Fleetio’s data reveals maintenance cost disparities based on vehicle age and management practices, emphasizing the importance of planned maintenance and timely vehicle replacement.
March 4, 2026
4 min read

Key takeaways

  • The average fleet vehicle age is 6.4 years, with most vehicles owned outright and high mileage averaging nearly 140,000 miles.
  • Older vehicles incur significantly higher maintenance costs, with vehicles over 10 years old costing about $1.10 per mile to maintain.
  • A performance gap exists among fleets due to differences in maintenance practices, impacting downtime and overall operational costs.

How does your fleet stack up against your peers in the industry? A survey from transportation technology company Fleetio sought to determine a fleet management benchmark by taking a survey of more than 600 fleet leaders, both customers and non-customers, and by compiling anonymized fleet data within its network of 1.2 million connected assets.

FleetOwner recently published an analysis of the fleet leaders’ survey results here, focusing on the leaders’ perception of their fleet management operations. This piece, equally as insightful, will focus solely on the data of their operations, removing perceptions and opinions.
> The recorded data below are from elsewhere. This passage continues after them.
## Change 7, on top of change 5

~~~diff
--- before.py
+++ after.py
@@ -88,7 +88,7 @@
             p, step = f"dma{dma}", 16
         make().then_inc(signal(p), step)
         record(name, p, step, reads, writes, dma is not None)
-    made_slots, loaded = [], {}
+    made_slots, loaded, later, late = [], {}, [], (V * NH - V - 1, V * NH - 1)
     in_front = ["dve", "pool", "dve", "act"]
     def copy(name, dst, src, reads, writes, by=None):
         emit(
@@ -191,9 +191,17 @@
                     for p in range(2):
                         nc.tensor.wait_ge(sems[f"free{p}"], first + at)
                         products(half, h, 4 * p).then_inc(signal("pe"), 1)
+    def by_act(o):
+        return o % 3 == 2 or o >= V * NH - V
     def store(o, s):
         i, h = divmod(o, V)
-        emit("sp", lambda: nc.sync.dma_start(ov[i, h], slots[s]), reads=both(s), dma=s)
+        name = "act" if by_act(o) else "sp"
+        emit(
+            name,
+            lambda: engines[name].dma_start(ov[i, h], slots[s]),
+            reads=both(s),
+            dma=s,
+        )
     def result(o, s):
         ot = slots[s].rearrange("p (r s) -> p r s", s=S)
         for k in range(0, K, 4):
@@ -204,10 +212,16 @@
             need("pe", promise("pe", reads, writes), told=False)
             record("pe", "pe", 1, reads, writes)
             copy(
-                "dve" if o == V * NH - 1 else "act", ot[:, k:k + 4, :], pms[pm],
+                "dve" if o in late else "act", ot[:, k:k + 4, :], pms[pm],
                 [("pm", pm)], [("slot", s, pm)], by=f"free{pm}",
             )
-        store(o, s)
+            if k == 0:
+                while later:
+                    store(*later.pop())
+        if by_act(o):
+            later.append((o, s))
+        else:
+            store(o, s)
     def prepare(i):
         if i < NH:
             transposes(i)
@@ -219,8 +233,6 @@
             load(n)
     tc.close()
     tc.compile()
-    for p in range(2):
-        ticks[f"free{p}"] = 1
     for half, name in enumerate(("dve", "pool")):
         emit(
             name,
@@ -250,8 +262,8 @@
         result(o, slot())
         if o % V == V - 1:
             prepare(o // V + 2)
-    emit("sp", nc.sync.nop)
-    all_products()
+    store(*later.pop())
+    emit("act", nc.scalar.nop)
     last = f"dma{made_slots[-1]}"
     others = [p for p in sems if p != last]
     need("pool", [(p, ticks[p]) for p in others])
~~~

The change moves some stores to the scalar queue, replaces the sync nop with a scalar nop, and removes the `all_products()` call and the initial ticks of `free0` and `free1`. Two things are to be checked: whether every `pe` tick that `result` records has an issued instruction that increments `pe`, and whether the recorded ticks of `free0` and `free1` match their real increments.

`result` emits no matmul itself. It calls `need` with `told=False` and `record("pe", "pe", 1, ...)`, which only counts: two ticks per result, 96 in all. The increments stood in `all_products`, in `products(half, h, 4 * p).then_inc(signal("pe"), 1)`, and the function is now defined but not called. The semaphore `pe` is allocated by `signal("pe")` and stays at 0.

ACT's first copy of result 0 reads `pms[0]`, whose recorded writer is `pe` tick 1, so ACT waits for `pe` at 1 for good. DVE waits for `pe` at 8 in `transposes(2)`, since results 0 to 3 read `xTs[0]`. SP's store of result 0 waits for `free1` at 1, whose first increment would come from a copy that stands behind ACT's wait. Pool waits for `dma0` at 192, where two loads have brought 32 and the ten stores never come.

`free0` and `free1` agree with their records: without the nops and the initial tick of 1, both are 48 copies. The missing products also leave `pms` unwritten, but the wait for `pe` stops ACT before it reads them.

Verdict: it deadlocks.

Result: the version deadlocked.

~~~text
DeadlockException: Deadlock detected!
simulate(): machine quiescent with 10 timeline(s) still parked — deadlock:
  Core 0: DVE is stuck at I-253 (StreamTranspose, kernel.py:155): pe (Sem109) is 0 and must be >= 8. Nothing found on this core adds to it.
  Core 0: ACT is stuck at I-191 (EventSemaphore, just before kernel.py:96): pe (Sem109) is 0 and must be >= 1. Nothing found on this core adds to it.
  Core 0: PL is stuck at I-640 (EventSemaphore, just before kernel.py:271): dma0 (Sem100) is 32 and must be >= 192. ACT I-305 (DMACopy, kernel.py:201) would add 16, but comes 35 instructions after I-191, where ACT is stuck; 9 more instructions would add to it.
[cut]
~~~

Benchmarking the industry's assets

FleetOwner has written about the sluggish trucking economy for years now, and the age of the average fleet vehicle within Fleetio’s entire connected network is a reflection of that at 6.4 years. These fleet leaders balance an aging fleet with “planned maintenance discipline” and make replacement decisions based on performance data, according to Fleetio.

Further, an overwhelming majority of the vehicles in these fleets are owned by the fleet, at 89%. Only 8% of these vehicles are leased, and 2% are rented. 

Most fleets run high-mileage vehicles, according to Fleetio data, with the average vehicle mileage nearly 140,000. Yet the data also shows that only a third of vehicles within Fleetio’s network have more than 100,000 miles, and the same is true for vehicles with fewer than 14,000 miles. The remaining third of vehicles have a mileage between 15,000 and 99,000.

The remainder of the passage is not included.